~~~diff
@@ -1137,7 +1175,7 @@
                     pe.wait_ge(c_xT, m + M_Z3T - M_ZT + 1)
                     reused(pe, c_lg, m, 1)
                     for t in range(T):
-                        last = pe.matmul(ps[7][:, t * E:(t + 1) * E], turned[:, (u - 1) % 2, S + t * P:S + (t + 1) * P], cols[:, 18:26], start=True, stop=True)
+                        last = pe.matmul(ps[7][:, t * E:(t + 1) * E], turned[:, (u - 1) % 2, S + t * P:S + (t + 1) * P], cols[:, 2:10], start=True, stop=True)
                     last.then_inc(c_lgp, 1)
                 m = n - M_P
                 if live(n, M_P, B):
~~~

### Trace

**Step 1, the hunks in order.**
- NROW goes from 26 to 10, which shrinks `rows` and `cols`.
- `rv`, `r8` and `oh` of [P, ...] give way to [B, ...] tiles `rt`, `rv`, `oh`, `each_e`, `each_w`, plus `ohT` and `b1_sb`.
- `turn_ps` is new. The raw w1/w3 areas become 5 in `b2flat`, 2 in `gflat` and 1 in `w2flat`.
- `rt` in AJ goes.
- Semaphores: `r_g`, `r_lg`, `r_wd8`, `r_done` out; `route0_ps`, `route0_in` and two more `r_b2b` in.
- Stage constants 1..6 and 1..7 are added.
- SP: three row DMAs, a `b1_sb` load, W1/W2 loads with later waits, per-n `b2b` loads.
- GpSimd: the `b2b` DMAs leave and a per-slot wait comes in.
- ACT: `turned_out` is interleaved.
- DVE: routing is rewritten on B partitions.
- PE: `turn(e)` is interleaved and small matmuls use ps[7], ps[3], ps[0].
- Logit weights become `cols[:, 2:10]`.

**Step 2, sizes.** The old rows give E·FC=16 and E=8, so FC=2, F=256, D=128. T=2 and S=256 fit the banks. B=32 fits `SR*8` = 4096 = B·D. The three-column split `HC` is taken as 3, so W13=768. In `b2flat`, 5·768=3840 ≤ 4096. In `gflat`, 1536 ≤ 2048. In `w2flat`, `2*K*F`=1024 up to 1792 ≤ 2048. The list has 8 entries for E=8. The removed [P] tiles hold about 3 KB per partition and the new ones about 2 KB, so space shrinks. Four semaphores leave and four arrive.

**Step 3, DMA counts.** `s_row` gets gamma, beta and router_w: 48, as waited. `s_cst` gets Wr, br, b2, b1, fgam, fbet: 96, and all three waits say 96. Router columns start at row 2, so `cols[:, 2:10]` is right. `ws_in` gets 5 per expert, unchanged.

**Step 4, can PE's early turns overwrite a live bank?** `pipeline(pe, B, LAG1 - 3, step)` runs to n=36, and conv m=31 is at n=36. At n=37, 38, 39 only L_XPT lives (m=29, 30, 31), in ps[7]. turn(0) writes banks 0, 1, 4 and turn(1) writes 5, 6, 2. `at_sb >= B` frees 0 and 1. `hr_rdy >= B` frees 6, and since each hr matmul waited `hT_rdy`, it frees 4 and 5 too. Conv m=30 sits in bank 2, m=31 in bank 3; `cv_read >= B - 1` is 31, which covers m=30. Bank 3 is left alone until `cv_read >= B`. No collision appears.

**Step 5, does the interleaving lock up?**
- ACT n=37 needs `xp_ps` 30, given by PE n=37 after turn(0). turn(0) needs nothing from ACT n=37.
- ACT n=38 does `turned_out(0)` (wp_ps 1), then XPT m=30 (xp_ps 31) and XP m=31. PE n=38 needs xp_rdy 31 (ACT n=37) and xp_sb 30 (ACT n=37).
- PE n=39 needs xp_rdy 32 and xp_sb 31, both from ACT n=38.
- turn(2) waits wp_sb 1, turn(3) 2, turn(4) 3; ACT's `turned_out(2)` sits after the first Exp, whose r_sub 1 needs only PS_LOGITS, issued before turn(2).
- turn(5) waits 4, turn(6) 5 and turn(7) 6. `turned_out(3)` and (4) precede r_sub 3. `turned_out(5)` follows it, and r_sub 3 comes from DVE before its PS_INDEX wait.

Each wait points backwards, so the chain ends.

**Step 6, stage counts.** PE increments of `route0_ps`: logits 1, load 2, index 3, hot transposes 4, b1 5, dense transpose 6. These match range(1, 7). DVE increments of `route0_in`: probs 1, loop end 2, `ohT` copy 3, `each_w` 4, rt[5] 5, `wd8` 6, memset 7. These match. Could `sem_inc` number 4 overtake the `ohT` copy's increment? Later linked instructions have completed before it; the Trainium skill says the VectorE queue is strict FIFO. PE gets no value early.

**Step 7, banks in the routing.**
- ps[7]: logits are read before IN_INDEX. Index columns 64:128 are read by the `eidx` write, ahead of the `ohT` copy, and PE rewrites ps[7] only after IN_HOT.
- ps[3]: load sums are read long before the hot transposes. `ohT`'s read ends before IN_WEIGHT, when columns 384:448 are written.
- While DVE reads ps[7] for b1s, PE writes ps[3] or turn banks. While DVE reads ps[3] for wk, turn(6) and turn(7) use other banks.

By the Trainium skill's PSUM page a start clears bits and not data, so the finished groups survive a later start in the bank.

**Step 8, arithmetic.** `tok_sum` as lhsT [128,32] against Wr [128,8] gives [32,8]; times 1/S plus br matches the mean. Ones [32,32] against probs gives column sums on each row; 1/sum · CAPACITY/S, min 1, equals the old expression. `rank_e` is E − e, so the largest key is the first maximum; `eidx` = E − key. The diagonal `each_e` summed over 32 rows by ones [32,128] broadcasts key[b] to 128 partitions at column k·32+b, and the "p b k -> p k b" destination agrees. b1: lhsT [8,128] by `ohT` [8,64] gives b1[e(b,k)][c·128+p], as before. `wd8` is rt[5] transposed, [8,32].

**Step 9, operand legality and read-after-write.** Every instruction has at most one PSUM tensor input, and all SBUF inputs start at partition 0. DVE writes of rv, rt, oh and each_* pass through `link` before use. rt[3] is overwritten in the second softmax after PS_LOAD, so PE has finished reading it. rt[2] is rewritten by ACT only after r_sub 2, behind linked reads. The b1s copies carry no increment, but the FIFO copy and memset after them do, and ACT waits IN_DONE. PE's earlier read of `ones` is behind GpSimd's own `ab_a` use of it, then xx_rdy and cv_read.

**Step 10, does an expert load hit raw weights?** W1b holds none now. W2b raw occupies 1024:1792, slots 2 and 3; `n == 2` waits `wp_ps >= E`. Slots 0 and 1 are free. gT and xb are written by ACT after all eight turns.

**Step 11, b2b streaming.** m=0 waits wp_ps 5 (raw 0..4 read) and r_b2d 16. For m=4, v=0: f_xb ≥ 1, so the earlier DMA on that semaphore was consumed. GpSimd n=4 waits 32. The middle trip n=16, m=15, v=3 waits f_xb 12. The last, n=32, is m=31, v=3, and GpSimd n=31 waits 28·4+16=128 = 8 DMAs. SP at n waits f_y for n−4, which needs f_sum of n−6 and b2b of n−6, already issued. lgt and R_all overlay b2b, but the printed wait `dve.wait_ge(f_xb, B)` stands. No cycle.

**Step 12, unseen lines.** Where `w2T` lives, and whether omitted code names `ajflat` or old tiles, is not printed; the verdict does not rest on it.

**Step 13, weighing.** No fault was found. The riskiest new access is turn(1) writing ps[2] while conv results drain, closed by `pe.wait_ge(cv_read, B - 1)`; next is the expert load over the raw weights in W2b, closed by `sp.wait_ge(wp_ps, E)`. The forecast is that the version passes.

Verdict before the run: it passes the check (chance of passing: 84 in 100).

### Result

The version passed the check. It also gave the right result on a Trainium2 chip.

**Work required:**
Find the word "sums" in the listing above. Copy each line where it appears.

**Task response:**
- ps[3]: load sums are read long before the hot transposes. `ohT`'s read ends before IN_WEIGHT, when columns 384:448 are written.
**Step 8, arithmetic.** `tok_sum` as lhsT [128,32] against Wr [128,8] gives [32,8]; times 1/S plus br matches the mean. Ones [32,32] against probs gives column sums on each row; 1/sum · CAPACITY/S, min 1, equals the old expression. `rank_e` is E − e, so the largest key is the first maximum; `eidx` = E − key. The diagonal `each_e` summed over 32 rows by ones [32,128] broadcasts key[b] to 128 partitions at column k·32+b, and the "p b k -> p k b" destination agrees. b1: lhsT [8,128] by `ohT` [8,64] gives b1[e(b,k)][c·128+p], as before. `wd8` is rt[5] transposed, [8,32].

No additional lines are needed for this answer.